In 1977 the 3rd Battalion was posted to CFB Baden-Soellingen in Germany.

In 1983, a Century of Service plaque at the Royal Military College Saint-Jean commemorates the centennial of the Royal Canadian Regiment, 1883–1983 Canada's oldest permanent force infantry regiment. Elements of the regiment garrisoned at Saint John sur Richelieu from 1884 to 1908 and 1924–.

In 1984 the battalion was rotated to Winnipeg. In 1988 the battalion was rotated back to Baden until the base was closed in 1993 at which time it was disbanded in Germany and subsequently stood up at CFB Borden, Ontario, as a "10/90" battalion. The "10/90" concept created an infantry battalion in each Regular Force regiment with approximately 10 per cent of its personnel being full-time Regular soldiers, while the remaining positions were filled by Reserve Force soldiers from affiliated units in the region. These units existed until 1996 when the three 10/90 battalions were stood down and replaced by light infantry battalions on the Regular Force order of battle. Initially formed without specific regimental affiliation, within the year the light infantry battalion was relocated to CFB Petawawa and officially designated the 3rd Battalion, The RCR.

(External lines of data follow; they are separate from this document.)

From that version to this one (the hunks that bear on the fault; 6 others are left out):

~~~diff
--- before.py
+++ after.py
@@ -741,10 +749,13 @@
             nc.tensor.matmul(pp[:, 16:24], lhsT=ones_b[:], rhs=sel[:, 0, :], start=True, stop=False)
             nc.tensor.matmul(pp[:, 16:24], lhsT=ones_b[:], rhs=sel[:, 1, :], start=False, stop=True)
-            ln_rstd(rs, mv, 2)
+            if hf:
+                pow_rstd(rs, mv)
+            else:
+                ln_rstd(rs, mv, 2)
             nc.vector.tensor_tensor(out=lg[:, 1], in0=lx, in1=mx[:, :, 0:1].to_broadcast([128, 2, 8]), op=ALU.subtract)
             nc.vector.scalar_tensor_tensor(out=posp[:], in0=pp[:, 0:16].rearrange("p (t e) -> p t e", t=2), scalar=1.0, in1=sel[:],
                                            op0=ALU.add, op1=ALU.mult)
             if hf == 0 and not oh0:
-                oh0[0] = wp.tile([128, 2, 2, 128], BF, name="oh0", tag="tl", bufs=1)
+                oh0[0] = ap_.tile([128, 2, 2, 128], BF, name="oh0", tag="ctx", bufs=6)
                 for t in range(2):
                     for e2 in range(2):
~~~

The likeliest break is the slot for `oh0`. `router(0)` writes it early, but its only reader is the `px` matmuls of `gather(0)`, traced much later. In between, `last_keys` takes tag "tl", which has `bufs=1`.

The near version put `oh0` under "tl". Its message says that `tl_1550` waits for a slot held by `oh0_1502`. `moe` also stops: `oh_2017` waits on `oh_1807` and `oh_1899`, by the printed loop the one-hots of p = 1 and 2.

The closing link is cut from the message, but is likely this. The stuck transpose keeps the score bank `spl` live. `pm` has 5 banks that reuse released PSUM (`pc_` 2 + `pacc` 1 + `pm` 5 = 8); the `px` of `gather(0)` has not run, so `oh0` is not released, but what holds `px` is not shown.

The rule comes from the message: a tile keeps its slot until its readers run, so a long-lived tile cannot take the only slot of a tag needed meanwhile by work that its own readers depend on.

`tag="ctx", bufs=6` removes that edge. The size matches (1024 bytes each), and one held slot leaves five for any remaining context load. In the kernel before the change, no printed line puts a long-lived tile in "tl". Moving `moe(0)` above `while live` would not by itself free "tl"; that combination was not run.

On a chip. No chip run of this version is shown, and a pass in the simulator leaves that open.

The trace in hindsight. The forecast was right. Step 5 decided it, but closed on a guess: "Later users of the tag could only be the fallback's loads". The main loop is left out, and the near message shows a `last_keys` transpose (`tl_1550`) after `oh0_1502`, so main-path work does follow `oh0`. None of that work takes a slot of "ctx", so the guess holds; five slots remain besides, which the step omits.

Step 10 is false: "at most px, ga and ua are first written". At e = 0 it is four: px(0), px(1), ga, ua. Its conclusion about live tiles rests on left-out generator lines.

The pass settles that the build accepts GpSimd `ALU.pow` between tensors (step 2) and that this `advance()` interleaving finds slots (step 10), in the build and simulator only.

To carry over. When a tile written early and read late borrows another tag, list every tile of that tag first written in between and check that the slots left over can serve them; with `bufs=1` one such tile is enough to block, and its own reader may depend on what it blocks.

In 1990, HQ and Duke of Edinburgh's Company (the first rifle company) of the 1st Battalion deployed to Cornwall, Ontario, as part of Operation Kahnawake. The 2nd Battalion, as part of 5 Canadian Mechanized Brigade Group, deployed to the Montreal region to partake in Operation Salon. These deployments were part of the government's response to the Oka Crisis.

In 1991, M Company and a platoon from P Company from 3rd Battalion (CFB Baden-Soellingen, Germany) and C Company from 1RCR (CFB London, Ontario) served in the Persian Gulf during Operations Desert Shield and Desert Storm, the first Gulf War. These companies were employed on airfield and field hospital security duties.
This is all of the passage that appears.